Project 4 – Project Summary
Hearing disorders are typically studied and treated from the perspective of wanting to make inaudible sounds
audible. Yet three of the most common and debilitating adult hearing complaints reflect just the opposite problem:
not what persons cannot hear, but what they cannot stop hearing. Older adults or persons with a history of noise
exposure are often assaulted by the irrepressible perception of phantom sounds (tinnitus), they experience
moderate intensity sounds as loud, distressing, or even painful (hyperacusis), and they struggle to suppress the
awareness of background noise sources when listening to a target speaker. Although age, noise exposure, and
hearing status are risk factors for these perceptual disorders, the connection is indirect at best, prompting much
speculation about the intervening neural processes that may be more closely related. Animal research suggests
that the underlying cause of these disorders may be rooted in a dialog gone wrong between cochlear primary
afferent neurons and neurons in sound processing centers of the brain. Cochlear neural degeneration (CND)
has been shown to trigger a compensatory plasticity process in the central auditory pathway that often over-
shoots the mark, rendering central auditory neurons hyperactive, hypersensitive, hyper-synchronized, and
internally ‘noisy’. A broad consensus from work published in many animal species and hearing loss paradigms
suggests that maladaptive central plasticity that arises as a consequence of CND is proximally linked to the
behavioral manifestation of tinnitus, hyperacusis, and selective difficulties hearing in noise. This hypothesis has
been difficult to test in human subjects owing to the challenge of measuring risk factors, auditory peripheral
status, central plasticity signatures, and detailed behavioral phenotyping of these hearing disorders in the same
subjects. Here, by performing central neural, autonomic, and psychophysical measurements in the same
subjects that have also undergone extensive auditory peripheral testing in Project 3, we have developed an
innovative and exhaustive approach to put this hypothesis to the test in human subjects.
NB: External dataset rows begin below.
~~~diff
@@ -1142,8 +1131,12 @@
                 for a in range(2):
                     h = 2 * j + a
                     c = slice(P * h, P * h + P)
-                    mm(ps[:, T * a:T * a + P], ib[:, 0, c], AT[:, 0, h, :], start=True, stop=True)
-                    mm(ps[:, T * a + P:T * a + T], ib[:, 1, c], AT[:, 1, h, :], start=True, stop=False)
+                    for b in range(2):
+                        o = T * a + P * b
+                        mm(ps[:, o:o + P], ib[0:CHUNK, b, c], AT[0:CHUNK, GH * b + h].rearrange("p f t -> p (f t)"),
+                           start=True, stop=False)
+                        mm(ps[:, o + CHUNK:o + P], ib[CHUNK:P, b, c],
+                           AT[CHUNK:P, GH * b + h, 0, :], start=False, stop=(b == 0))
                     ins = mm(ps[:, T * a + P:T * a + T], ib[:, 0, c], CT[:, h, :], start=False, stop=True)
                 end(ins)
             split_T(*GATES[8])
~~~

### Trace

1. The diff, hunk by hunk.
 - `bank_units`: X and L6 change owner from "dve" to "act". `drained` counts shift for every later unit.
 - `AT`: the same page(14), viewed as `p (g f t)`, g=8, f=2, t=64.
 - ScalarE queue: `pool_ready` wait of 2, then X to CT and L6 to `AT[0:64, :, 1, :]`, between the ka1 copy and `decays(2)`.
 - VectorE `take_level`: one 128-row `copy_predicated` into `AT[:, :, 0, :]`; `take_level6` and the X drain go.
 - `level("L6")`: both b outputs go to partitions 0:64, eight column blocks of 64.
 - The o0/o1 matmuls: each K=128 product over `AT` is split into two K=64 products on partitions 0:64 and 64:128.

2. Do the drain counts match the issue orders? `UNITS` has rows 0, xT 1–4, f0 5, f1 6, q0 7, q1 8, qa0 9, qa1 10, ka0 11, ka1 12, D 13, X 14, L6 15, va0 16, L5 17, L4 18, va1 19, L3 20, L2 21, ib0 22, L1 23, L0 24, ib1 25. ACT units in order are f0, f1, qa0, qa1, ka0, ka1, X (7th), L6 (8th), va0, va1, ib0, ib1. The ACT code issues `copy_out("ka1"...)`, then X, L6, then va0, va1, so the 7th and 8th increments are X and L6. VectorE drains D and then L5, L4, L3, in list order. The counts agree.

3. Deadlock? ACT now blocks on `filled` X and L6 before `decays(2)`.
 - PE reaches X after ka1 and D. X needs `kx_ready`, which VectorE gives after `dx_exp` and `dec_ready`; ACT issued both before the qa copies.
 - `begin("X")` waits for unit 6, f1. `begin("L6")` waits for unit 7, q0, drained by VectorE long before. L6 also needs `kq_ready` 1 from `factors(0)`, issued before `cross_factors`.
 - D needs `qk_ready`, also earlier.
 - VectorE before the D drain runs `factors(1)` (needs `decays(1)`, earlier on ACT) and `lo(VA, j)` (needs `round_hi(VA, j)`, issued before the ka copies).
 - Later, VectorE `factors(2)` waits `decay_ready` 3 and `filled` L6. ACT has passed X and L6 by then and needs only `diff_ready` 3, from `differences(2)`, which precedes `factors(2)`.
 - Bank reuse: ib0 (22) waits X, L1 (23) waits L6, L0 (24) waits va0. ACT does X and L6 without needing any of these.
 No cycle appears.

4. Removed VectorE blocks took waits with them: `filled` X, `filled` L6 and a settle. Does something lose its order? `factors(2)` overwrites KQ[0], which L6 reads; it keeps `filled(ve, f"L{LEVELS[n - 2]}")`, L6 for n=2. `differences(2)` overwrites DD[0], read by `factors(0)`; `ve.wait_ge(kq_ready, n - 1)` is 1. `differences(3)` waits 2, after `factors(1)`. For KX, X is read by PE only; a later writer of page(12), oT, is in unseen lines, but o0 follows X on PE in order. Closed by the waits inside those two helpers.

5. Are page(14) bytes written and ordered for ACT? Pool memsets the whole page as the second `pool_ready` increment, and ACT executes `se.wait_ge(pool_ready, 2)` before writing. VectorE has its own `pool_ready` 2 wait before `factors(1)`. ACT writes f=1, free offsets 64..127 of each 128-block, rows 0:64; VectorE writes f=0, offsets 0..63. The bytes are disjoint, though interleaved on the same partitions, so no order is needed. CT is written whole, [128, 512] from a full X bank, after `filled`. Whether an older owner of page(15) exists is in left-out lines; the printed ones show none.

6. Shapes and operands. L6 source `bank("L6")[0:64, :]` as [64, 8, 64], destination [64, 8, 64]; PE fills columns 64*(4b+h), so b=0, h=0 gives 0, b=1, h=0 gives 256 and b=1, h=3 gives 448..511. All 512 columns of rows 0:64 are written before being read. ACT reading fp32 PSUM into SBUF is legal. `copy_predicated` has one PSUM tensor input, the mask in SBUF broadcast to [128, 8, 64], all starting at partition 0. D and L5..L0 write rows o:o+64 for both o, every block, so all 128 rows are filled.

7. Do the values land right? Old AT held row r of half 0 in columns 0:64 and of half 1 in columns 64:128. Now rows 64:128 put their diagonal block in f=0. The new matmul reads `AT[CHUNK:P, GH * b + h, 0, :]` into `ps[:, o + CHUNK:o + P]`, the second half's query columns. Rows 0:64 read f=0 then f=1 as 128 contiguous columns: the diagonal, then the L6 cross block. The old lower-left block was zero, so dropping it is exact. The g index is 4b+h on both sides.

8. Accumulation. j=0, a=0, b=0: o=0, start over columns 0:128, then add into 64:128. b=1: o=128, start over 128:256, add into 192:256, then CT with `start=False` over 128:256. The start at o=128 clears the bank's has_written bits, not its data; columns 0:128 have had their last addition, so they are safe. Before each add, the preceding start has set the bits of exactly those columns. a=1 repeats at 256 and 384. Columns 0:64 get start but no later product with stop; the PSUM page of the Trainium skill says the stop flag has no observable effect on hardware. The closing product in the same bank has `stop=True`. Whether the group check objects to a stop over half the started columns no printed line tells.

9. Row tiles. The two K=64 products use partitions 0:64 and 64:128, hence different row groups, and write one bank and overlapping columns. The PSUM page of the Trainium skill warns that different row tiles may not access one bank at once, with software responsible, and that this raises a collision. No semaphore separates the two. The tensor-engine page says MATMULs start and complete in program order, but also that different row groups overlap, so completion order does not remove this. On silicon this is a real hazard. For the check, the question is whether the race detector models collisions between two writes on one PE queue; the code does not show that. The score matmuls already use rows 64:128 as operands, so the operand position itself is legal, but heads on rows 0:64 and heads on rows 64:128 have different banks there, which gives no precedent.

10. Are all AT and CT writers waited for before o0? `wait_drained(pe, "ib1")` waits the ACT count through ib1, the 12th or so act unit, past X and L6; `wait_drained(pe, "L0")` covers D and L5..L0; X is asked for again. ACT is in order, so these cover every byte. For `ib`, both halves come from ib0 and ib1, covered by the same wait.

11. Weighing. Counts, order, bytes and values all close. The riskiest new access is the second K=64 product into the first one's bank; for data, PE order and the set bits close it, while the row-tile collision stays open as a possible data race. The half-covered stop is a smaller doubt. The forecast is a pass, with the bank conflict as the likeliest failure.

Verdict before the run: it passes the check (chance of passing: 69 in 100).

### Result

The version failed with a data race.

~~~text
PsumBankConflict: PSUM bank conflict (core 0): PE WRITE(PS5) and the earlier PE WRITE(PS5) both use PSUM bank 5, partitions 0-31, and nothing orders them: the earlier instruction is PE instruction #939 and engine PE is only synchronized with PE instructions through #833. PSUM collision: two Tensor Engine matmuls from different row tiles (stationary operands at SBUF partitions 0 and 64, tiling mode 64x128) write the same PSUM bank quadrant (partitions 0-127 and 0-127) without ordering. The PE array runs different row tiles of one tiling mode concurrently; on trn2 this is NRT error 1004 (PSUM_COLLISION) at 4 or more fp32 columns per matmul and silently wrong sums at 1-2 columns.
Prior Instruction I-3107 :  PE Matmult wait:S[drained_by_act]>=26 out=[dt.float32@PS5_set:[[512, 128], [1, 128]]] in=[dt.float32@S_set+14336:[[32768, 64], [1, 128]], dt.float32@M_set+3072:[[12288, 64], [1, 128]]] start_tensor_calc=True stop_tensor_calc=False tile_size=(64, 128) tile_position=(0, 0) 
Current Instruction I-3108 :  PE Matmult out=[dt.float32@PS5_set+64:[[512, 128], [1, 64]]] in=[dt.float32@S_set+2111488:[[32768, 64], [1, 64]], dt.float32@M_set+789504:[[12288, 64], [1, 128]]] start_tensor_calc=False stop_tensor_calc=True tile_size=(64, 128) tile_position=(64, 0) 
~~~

Aim 1 of Project 4 will
use novel EEG measures to test the hypothesis that more pronounced levels of estimated CND (CNDe) is
associated with increased neural gain, poor neural encoding of rapid stimulus temporal features, and poor neural
suppression of task-irrelevant noise sources. Aim 2 will utilize novel autonomic measures of sound-evoked
changes in pupil dilation, skin conductance, heart rate, and micro facial expressions to test the hypothesis that
more pronounced CNDe is associated with abnormally strong autonomic recruitment during effortful listening
and in response to emotionally evocative sounds. Aim 3 will combine the neural and autonomic measures above
with detailed behavioral phenotyping. Using causal mediation analysis, Aim 3 will determine how CNDe, central
gain, temporal en...

## Key facts

- **NIH application ID:** 10896026
- **Project number:** 5P50DC015857-08
- **Recipient organization:** MASSACHUSETTS EYE AND EAR INFIRMARY
- **Principal Investigator:** Daniel B. Polley
- **Activity code:** P50 (R01, R21, SBIR, etc.)
- **Funding institute:** NIH
- **Fiscal year:** 2024
- **Award amount:** $578,395
- **Award type:** 5
- **Project period:** 2017-08-02 → 2027-07-31

## Primary source

NIH RePORTER: https://reporter.nih.gov/project-details/10896026

## Citation

> US National Institutes of Health, RePORTER application 10896026, Maladaptive central plasticity and suprathreshold hearing disorders in humans with sensorineural hearing loss and their relation to biomarkers of cochlear synaptopathy (5P50DC015857-08). Retrieved via AI Analytics 2026-05-25 from https://api.ai-analytics.org/grant/nih/10896026. Licensed CC0.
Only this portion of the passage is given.